Fun fact, we can unit testing our configuration, as we can see in the [[tests]] section.

Note that each configuration step is based on at least one previous step.

On our webapp side, we will have an Vector agent configured as below:

  • Reading logs from file
  • Sending them to Kafka

# Set global options
data_dir = "/var/lib/vector"
[sources.from_file]
type = "file"
include = ["/var/log/nginx/*.log"]
[sinks.to_broker]
type = "kafka"
inputs = ["from_file"]
bootstrap_servers = "kafka:29092"
topic = "events"
encoding = "json"
view raw agent_vector.toml hosted with ❤ by GitHub

Complete projet is available on github discovering_vector

Now, I can start all my services with docker-compose:

 docker-compose build
 docker-compose up

Then, you should be able to access the web app (http://localhost:80, in my case) Web Application example (source: https://github.com/sbilly/joli-admin)

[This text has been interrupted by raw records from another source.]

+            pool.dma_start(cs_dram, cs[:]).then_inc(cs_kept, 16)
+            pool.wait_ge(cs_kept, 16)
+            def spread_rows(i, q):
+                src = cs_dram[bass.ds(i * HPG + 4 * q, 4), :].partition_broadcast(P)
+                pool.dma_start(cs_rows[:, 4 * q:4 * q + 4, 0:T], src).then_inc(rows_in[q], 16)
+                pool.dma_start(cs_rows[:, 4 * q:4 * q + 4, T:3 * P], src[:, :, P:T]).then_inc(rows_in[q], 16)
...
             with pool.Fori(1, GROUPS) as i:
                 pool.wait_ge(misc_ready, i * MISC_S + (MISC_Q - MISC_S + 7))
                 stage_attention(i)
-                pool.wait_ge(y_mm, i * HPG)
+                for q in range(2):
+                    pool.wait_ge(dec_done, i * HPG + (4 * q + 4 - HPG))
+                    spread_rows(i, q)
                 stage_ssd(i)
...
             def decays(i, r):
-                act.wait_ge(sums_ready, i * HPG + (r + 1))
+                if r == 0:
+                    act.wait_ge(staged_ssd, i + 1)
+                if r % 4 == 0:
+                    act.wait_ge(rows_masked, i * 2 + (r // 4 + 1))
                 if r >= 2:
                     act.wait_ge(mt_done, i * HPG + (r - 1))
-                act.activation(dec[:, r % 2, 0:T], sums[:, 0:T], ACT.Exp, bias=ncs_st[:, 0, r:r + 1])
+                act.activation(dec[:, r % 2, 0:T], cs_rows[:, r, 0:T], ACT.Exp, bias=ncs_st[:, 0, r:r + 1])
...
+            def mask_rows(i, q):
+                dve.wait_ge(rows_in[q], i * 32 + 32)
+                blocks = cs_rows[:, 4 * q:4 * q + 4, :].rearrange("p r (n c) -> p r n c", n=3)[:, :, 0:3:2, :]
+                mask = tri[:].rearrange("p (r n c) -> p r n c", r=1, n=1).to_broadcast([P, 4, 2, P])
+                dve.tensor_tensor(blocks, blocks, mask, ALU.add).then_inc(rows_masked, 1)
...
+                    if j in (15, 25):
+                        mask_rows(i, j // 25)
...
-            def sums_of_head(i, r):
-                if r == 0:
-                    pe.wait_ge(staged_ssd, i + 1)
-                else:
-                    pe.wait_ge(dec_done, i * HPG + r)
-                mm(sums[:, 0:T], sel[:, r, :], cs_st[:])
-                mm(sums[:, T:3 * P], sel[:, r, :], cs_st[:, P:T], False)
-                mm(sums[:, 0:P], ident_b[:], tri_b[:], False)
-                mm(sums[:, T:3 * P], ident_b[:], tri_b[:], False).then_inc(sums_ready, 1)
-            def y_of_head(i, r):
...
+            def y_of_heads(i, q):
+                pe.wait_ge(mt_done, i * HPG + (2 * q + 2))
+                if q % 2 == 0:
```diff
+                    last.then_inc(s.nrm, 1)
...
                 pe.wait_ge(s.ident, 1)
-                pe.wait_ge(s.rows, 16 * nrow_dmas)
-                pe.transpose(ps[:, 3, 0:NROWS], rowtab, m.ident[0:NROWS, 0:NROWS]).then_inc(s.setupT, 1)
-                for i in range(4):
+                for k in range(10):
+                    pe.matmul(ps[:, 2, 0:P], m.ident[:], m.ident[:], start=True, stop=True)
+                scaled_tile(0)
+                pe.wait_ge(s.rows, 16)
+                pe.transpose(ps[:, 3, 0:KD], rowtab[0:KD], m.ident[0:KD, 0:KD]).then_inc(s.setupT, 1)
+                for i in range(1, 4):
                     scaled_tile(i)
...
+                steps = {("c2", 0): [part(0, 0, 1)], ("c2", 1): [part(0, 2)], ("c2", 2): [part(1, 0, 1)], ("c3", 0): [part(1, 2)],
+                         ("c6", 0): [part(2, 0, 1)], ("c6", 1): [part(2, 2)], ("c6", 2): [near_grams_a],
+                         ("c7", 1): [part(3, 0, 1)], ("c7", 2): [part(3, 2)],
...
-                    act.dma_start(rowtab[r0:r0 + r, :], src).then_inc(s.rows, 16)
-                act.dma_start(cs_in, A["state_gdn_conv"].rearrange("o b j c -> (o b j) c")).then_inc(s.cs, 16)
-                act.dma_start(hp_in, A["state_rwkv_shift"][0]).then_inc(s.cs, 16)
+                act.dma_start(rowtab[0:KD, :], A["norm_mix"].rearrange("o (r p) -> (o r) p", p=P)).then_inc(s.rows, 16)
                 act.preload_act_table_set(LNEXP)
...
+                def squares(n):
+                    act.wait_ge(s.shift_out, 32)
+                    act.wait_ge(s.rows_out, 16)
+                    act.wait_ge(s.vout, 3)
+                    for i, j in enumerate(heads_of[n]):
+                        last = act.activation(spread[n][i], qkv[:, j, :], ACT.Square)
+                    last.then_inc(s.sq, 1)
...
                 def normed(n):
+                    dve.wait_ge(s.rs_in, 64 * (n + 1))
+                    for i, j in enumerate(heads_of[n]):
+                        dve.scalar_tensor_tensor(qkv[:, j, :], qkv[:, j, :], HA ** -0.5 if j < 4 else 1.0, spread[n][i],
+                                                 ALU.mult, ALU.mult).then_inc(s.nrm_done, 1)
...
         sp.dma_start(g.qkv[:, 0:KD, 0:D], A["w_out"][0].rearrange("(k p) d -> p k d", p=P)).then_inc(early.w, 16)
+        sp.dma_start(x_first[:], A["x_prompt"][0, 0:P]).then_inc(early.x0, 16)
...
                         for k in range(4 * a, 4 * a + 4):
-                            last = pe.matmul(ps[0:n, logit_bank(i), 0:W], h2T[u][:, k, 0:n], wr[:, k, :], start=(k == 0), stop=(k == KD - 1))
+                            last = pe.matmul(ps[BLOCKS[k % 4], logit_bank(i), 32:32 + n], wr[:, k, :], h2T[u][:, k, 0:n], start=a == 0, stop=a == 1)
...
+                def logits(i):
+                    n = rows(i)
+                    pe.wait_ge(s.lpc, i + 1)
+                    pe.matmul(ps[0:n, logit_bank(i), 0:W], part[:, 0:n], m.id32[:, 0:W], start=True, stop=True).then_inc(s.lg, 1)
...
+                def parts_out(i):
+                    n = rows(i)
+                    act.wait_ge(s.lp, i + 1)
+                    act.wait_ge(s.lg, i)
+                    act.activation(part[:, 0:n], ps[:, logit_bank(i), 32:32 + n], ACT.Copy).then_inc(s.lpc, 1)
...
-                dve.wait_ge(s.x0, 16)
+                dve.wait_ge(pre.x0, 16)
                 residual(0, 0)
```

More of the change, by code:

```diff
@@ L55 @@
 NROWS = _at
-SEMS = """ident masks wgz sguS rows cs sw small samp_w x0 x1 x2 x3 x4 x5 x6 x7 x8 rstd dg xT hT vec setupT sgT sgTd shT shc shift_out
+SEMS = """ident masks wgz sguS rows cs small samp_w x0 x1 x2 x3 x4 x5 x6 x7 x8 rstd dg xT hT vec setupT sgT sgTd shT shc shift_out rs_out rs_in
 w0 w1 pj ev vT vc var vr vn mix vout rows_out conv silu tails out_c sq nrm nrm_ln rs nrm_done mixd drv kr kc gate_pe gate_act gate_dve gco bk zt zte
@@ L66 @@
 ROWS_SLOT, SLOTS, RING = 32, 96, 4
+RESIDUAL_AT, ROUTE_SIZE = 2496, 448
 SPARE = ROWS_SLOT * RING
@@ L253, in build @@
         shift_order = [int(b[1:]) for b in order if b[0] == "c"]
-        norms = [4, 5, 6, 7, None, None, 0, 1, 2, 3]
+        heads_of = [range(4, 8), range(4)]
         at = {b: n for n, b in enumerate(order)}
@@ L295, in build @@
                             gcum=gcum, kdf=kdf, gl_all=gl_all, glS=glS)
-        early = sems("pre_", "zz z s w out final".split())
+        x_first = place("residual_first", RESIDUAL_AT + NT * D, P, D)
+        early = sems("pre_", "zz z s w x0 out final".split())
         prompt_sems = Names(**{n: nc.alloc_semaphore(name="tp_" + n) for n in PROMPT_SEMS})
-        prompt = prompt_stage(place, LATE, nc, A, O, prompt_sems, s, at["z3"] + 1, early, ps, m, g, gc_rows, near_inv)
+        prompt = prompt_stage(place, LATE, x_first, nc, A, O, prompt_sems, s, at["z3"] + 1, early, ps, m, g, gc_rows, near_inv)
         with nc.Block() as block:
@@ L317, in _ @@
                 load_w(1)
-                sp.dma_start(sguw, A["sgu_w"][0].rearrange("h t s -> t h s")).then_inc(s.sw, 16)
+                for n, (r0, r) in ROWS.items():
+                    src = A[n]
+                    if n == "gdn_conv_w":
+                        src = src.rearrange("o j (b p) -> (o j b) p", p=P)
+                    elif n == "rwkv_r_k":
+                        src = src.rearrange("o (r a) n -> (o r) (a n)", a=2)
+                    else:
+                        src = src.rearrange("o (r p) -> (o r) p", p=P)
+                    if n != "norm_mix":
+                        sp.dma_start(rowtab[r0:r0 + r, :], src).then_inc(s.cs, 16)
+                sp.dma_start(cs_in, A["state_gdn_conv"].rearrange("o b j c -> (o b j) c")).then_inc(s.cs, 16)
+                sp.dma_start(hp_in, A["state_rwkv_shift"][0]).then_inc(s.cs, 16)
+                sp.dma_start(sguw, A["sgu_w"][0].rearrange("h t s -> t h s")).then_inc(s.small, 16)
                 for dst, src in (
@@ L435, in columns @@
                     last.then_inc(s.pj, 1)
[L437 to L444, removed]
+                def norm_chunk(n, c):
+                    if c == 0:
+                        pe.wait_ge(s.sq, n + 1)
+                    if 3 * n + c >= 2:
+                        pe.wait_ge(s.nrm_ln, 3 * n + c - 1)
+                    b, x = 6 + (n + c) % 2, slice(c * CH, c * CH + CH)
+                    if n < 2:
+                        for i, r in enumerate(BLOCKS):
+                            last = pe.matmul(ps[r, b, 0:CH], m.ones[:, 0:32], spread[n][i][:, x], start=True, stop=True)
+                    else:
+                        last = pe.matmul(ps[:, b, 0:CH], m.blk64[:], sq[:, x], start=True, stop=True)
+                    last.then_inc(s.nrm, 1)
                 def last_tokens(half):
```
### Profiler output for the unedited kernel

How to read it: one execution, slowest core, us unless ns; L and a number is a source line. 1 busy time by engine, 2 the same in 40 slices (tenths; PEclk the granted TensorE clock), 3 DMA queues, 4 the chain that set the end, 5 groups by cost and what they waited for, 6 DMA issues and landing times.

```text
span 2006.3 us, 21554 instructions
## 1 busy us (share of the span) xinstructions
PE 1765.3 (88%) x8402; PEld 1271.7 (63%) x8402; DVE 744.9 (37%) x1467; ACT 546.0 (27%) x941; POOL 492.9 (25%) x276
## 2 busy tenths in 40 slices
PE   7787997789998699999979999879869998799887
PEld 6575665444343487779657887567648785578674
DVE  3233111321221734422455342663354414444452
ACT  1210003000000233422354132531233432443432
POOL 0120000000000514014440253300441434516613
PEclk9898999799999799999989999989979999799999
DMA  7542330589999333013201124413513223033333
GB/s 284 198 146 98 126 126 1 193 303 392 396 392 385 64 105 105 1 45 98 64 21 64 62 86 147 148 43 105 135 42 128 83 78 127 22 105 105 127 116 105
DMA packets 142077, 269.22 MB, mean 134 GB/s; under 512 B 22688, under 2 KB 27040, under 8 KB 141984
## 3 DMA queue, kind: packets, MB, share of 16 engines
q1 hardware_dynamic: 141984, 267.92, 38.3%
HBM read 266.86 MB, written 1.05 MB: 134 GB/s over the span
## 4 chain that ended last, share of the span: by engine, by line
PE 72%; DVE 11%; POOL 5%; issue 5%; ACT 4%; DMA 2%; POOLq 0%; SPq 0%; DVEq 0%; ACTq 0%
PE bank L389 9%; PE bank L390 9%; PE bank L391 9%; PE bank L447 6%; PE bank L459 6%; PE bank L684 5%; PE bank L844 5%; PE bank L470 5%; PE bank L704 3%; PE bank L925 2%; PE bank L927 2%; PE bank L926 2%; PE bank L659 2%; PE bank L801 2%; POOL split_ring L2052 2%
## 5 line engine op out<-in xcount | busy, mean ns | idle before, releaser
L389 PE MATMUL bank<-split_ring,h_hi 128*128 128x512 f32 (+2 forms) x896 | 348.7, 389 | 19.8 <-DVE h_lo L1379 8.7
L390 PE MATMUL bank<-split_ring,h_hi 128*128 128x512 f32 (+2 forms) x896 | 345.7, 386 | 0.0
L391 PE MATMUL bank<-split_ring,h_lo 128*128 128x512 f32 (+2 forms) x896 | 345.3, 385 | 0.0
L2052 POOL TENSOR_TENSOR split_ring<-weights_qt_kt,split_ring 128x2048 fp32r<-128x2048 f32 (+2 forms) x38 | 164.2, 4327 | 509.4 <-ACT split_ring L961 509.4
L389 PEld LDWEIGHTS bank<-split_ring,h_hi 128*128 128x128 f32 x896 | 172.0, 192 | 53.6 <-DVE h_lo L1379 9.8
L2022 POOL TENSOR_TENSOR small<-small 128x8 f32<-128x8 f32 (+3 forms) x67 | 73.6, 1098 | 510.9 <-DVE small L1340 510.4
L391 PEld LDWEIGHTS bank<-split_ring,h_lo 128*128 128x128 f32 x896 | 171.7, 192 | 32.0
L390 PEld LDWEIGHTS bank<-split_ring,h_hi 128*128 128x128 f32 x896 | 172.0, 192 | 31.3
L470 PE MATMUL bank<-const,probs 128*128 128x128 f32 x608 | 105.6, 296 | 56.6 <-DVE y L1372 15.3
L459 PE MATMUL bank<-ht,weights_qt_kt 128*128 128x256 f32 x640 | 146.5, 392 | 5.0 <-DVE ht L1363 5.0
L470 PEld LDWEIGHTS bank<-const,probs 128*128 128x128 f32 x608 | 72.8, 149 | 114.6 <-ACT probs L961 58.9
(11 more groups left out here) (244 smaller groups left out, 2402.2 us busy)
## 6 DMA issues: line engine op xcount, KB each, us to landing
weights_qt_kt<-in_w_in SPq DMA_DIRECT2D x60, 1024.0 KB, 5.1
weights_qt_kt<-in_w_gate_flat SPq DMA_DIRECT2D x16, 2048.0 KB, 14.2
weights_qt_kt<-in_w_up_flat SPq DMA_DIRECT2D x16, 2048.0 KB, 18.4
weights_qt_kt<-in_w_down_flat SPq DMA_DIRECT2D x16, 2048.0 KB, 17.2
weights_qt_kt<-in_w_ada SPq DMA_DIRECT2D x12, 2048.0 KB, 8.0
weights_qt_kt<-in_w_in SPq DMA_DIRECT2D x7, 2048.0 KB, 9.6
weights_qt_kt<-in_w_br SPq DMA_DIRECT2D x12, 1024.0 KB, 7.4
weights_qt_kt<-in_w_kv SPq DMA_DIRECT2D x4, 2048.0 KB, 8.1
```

After few minutes browsing, you can go to Kibana UI. (in my case, http://localhost:5601), then click on Management tab, then Kibana > Index Patterns

Adding vector-* index pattern

Here we go ! A vector-YYYY.MM.DD index should be created with my application logs. From there, I will be able to create my searchs, visualizations, dashboards or canvas in Kibana, and use all theses informations.

To conclude, it’s actually quite easy to use Vector as a substitute for Logstash/Beats in an Elastic stack, and it works. Remains to see if performance gains are real, and if the project can resist in the future and become a real alternative for the community. Until then, even very young, this project is full of promises and good ideas (unit tests, multi-topologies, …), and so deserves that we take a look!